J’ai été invité par l’association L’Improbable à présenter la biographie de Jacques Roux par Walter Markov. Mon intervention, elle-même introduite par un membre de l’association sera suivie d’un débat avec le public.

Cette rencontre-débat, à laquelle je vous convie avec plaisir, aura lieu le mercredi 10 avril à partir de 18h, 5, place Saint-Jean dans le Vieux Lyon.

Ce sera la dixième intervention que je ferai, seul ou accompagné, sur ce livre, dans des librairies associatives, des locaux et radios militantes, des fêtes populaires ou à l’invitation de groupes politiques.

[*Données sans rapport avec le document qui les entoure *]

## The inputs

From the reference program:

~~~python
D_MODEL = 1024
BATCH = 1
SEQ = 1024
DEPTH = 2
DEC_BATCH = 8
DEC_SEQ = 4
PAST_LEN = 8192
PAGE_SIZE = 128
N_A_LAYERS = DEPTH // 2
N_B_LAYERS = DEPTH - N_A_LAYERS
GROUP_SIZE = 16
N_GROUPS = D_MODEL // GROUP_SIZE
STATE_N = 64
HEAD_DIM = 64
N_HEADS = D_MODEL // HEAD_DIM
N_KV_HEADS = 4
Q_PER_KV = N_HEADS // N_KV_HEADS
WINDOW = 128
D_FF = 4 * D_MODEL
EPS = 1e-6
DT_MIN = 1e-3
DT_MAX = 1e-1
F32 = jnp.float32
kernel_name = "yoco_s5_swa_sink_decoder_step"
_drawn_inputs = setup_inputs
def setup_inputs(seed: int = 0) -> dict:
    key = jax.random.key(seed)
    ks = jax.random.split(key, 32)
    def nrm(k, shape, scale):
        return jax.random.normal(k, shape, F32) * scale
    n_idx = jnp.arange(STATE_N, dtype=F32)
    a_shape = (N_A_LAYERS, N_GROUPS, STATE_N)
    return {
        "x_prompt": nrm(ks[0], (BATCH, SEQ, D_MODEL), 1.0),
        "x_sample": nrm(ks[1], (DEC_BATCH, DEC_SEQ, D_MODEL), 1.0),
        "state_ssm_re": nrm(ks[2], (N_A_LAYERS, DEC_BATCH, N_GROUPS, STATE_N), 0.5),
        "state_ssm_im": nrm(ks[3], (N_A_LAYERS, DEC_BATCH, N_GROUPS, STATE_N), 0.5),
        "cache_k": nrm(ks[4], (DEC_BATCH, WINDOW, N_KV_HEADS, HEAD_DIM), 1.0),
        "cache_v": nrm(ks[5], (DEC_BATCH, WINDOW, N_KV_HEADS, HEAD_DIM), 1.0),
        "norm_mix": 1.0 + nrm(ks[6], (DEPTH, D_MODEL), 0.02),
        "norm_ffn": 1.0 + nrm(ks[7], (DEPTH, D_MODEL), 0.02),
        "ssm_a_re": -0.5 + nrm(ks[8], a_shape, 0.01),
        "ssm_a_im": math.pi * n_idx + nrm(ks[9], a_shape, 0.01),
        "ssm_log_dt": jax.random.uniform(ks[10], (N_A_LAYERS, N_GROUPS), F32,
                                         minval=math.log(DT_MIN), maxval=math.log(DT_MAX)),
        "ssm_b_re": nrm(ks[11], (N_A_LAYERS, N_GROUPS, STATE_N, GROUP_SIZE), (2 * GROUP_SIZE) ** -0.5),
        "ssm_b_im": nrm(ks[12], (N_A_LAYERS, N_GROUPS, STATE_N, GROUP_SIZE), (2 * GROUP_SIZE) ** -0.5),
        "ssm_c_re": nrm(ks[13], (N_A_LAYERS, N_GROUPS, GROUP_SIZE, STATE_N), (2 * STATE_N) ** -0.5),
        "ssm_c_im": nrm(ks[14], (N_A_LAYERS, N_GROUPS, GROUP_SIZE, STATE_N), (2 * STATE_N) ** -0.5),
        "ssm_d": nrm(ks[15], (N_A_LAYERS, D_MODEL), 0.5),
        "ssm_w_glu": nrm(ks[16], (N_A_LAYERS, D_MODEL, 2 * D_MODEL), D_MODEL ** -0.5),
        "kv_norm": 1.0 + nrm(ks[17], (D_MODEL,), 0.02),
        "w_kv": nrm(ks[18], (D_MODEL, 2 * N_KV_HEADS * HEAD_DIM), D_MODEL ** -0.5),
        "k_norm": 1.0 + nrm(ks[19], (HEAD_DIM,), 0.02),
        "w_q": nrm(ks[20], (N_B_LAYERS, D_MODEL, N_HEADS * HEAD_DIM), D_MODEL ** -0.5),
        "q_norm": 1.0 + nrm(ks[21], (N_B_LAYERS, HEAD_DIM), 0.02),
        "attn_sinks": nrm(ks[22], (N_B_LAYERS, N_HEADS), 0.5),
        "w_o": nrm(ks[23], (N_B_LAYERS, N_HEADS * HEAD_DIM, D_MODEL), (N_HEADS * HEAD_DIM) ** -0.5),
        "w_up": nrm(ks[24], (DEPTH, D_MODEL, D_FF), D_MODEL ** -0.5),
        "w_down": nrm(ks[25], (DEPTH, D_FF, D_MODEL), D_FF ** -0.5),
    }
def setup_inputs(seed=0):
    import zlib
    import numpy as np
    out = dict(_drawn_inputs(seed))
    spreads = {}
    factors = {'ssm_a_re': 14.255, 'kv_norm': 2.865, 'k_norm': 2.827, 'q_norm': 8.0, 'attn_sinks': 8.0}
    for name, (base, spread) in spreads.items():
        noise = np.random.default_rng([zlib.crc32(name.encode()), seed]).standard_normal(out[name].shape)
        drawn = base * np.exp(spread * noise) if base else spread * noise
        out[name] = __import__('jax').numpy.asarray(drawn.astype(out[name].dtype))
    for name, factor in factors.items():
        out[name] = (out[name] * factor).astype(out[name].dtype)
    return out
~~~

Pour la première fois de ma vie d’auteur invité (eh! presque 40 ans), j’ai eu la désagréable surprise de constater que le bulletin de l’association invitante – que l’on ne m’avait pas envoyé – ne mentionne même pas mon nom, tandis que l’introducteur, M. Jean-Pierre Rissoan, agrégé de géographie, et comme moi tenancier d’un blogue sur la Révolution, se présente comme le conférencier…

On m’assure par ailleurs qu’il s’agit d’un déplorable malentendu dont M. Rissoan aura tout loisir de s’excuser le 10 avril.

J’en prends acte et reproduis donc ci-après le texte d’introduction de l’intéressé, tout à fait propice à alimenter la discussion à venir, et dont je le remercie.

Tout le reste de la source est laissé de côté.